The Strange Colour of Your Body’s Tears | Movie review

When Dan returns home to Brussels from a business trip he finds his trophy wife missing yet the front door still chained. Searching for answers he encounters older neighbour Dora on the seventh floor; her husband disappeared many years ago – could the two be linked? As Dan plays detective, he descends into a horrific and supernatural world of shapes moving behind the wallpaper, odd encounters and that mystery woman in the red hood.

With no shot lasting more than a few seconds it becomes a baroque plot simply too confusing to follow, so trying to figure out the clues in this bombarding film will only bring you to tears and induce a serious migraine. Not much effort is made in delivering character engagement as symbolism and style are the only things on the menu here. Though the lead, Dan, played by Klaus Tange, does have intensity in his performance and piercing blue eyes that occasionally grab attention through the laser-fire editing.

Italian Giallo-inspired filmmakers, Hélène Cattet and Bruno Forzani (critically acclaimed for their 2010 debut feature AMER) certainly hit the centre of this niche genre on the head (in their case repeatedly and literally) but The Strange Colour of Your Body’s Tears sacrifices story and involvement for an unsatisfying sequence of freakish scenes that straddle the luridly erotic and the loudly gruesome.

Reminiscent of Dali but on a seriously bad acid trip, this film does occasionally construct some beautiful if fleeting images, black leather gloves and flick knives. Surrealist savagery aside, still it’s basically an exercise in endurance rather than enjoyment.

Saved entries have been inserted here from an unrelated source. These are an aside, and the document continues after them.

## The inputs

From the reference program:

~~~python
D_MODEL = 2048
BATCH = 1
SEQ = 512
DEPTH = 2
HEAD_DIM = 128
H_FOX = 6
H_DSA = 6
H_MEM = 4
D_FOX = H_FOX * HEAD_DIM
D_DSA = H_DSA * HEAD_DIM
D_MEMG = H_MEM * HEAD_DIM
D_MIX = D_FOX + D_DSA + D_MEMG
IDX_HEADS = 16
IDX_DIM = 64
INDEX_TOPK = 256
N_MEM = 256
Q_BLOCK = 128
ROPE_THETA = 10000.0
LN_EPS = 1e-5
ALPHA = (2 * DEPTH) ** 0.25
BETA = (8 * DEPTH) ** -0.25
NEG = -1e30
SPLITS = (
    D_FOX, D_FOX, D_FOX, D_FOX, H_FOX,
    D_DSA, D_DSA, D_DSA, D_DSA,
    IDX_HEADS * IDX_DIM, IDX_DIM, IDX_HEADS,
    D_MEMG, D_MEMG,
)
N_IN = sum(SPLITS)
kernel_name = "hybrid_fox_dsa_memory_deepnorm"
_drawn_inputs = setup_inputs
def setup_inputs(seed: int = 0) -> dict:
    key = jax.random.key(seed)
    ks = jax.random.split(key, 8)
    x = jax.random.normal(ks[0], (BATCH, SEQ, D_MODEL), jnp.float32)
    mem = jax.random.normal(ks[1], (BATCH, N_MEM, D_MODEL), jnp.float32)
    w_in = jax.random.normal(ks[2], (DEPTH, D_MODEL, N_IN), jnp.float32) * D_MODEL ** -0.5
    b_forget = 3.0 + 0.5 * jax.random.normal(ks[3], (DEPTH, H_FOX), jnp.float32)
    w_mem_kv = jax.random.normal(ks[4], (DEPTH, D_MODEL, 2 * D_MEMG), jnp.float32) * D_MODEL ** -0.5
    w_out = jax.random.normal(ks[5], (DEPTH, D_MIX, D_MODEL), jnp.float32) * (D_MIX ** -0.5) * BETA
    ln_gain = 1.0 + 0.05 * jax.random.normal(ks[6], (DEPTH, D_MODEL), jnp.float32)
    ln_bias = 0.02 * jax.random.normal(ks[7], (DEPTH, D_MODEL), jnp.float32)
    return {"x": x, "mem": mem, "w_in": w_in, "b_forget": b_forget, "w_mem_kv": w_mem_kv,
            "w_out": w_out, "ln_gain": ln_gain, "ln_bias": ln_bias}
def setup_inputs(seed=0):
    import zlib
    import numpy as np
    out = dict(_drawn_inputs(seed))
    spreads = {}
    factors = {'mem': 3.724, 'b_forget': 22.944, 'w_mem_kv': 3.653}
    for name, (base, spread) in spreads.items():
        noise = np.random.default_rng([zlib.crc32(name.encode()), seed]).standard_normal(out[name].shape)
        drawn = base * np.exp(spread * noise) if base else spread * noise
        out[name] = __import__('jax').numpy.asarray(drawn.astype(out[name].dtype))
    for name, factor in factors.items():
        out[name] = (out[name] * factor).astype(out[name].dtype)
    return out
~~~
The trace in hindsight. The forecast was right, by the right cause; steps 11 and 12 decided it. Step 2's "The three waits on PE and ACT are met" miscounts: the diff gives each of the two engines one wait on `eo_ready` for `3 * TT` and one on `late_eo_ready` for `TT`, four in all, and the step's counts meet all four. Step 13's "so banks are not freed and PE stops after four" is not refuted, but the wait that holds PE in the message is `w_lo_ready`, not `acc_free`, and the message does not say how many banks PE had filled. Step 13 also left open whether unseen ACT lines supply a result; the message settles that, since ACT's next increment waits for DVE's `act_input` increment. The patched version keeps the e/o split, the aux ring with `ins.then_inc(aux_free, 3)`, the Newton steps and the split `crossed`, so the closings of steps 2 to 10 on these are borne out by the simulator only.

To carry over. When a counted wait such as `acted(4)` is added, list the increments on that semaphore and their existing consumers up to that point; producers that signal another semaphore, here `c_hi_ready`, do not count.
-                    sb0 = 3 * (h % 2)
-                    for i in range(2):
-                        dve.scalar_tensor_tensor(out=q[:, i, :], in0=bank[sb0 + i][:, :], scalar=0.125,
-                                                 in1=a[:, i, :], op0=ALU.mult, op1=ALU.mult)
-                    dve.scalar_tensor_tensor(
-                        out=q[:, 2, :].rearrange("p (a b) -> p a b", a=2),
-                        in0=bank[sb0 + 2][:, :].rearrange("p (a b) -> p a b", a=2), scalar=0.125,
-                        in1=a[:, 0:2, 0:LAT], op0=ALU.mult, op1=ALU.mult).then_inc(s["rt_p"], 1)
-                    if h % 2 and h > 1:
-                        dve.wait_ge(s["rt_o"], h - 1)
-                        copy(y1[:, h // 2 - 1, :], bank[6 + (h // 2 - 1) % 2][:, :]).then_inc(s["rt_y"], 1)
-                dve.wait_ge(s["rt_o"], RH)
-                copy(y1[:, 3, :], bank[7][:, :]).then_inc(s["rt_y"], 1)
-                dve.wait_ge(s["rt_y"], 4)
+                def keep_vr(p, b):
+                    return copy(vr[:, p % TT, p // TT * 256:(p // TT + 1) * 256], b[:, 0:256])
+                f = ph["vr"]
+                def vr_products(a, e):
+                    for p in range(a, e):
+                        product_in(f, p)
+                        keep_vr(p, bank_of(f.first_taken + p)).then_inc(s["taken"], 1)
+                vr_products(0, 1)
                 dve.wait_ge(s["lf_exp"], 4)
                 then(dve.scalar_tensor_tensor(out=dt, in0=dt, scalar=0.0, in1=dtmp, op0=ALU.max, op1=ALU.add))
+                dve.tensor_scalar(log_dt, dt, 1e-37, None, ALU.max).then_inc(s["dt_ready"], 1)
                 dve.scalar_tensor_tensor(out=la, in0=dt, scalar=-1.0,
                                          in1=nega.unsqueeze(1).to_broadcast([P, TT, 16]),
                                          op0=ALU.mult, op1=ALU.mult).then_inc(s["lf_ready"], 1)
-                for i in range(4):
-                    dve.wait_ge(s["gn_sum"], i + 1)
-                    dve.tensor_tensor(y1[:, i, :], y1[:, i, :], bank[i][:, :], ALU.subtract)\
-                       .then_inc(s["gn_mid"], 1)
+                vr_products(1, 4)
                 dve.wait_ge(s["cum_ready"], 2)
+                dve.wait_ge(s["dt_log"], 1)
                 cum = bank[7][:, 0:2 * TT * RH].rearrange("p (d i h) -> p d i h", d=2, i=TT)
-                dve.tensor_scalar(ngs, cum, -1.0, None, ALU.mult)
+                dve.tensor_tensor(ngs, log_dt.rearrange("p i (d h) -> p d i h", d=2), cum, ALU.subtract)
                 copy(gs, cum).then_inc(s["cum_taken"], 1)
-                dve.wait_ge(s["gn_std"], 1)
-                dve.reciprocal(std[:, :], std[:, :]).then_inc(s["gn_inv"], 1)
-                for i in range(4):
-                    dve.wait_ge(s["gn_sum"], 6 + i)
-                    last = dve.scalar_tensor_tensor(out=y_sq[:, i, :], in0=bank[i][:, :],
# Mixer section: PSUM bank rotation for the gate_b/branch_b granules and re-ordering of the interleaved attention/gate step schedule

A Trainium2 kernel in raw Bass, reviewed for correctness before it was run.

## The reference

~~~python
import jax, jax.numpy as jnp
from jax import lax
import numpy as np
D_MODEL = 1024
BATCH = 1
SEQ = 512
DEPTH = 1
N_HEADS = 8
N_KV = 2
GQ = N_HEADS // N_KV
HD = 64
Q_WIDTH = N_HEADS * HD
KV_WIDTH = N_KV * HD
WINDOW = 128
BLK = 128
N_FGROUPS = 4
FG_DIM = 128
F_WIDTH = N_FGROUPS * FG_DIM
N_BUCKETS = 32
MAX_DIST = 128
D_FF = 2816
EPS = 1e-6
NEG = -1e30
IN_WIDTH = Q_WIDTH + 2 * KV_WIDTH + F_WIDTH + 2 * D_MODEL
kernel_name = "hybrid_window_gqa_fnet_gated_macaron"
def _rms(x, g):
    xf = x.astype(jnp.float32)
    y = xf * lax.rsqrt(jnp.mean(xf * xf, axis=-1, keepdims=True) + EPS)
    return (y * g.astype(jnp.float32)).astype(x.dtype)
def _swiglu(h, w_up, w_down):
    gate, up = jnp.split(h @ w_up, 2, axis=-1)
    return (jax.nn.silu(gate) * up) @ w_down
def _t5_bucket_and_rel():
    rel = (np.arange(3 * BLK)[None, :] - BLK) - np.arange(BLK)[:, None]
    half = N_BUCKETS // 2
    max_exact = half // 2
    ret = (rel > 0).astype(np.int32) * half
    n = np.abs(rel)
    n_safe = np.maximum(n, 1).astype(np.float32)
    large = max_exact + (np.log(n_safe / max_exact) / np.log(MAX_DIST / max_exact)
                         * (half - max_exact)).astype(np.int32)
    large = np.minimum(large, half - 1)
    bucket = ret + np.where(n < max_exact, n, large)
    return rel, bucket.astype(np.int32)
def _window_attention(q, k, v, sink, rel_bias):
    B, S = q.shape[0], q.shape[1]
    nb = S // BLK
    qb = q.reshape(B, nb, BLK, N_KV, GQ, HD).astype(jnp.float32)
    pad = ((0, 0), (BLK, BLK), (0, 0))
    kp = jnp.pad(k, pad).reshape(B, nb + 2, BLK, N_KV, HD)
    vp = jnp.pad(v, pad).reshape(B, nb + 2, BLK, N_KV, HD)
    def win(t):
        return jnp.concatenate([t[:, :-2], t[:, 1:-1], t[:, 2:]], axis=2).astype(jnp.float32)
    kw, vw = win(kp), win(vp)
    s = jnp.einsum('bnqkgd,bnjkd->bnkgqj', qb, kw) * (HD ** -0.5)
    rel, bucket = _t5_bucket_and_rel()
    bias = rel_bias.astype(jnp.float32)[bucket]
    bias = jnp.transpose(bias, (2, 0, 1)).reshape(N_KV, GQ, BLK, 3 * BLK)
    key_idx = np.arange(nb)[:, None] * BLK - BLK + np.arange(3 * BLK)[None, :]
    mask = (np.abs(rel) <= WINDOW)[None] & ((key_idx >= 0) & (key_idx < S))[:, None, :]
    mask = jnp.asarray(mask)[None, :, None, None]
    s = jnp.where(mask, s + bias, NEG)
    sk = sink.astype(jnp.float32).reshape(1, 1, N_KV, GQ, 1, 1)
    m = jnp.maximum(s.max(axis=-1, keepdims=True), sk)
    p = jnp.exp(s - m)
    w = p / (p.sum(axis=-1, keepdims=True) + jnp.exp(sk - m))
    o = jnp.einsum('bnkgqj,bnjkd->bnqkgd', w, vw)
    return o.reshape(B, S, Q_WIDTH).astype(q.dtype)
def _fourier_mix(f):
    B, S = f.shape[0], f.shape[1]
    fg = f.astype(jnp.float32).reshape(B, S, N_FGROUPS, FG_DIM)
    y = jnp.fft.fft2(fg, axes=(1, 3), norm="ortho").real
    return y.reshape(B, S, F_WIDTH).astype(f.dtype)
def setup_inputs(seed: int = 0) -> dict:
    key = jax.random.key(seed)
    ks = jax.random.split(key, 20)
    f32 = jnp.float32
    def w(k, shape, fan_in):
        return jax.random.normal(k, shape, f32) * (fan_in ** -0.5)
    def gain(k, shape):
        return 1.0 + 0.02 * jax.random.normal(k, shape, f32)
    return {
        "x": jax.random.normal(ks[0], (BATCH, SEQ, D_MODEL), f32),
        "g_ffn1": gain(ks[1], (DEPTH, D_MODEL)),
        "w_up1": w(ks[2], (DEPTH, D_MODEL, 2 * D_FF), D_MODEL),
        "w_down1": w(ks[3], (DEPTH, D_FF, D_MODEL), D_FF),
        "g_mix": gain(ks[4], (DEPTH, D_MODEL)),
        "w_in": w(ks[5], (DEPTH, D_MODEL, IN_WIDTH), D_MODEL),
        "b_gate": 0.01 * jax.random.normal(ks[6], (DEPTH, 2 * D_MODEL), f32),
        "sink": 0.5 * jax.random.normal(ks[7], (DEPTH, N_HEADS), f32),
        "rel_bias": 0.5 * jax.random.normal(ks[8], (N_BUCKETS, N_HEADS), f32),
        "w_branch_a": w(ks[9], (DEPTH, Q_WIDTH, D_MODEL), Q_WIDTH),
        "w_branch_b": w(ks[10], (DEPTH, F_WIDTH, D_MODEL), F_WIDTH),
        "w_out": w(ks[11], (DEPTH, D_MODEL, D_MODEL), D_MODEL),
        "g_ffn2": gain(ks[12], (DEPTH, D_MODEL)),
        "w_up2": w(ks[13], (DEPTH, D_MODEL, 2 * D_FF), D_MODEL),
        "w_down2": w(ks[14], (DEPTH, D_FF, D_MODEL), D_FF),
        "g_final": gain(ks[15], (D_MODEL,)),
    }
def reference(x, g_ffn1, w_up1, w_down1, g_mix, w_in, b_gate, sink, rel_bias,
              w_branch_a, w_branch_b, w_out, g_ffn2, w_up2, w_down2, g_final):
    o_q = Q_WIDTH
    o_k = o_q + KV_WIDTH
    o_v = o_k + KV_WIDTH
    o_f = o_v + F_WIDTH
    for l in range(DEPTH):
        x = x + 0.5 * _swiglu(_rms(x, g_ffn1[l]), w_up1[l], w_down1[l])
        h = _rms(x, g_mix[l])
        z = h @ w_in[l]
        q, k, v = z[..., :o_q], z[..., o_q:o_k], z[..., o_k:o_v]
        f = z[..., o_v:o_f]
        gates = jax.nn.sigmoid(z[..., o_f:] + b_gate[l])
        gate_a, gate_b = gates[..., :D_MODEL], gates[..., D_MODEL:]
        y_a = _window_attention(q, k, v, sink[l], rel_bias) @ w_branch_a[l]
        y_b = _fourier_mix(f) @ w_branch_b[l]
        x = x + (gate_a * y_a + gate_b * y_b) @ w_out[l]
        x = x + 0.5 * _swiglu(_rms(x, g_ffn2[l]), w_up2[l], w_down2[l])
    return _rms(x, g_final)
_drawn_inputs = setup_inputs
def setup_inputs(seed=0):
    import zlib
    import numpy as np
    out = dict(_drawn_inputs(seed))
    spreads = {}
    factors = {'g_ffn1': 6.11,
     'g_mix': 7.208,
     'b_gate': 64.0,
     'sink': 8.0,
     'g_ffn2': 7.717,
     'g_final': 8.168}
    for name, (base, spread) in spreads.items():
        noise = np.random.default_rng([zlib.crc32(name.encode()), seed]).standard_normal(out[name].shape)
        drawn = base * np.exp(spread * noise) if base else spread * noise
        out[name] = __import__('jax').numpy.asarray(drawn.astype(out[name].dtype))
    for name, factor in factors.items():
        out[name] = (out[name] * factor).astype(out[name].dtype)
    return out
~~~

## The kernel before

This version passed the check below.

Frenzied and feeling more like stretched out art installation that art house, its primary redeeming and frankly only connective element is the alluring location, a spectacular art nouveau apartment block with appeal, charm and opulent character that’s sadly lacking in the rest of this disorienting and continuously digressing film.


Laura Jorden

The Strange Colour of Your Body’s Tears is released nationwide on 11th April 2014.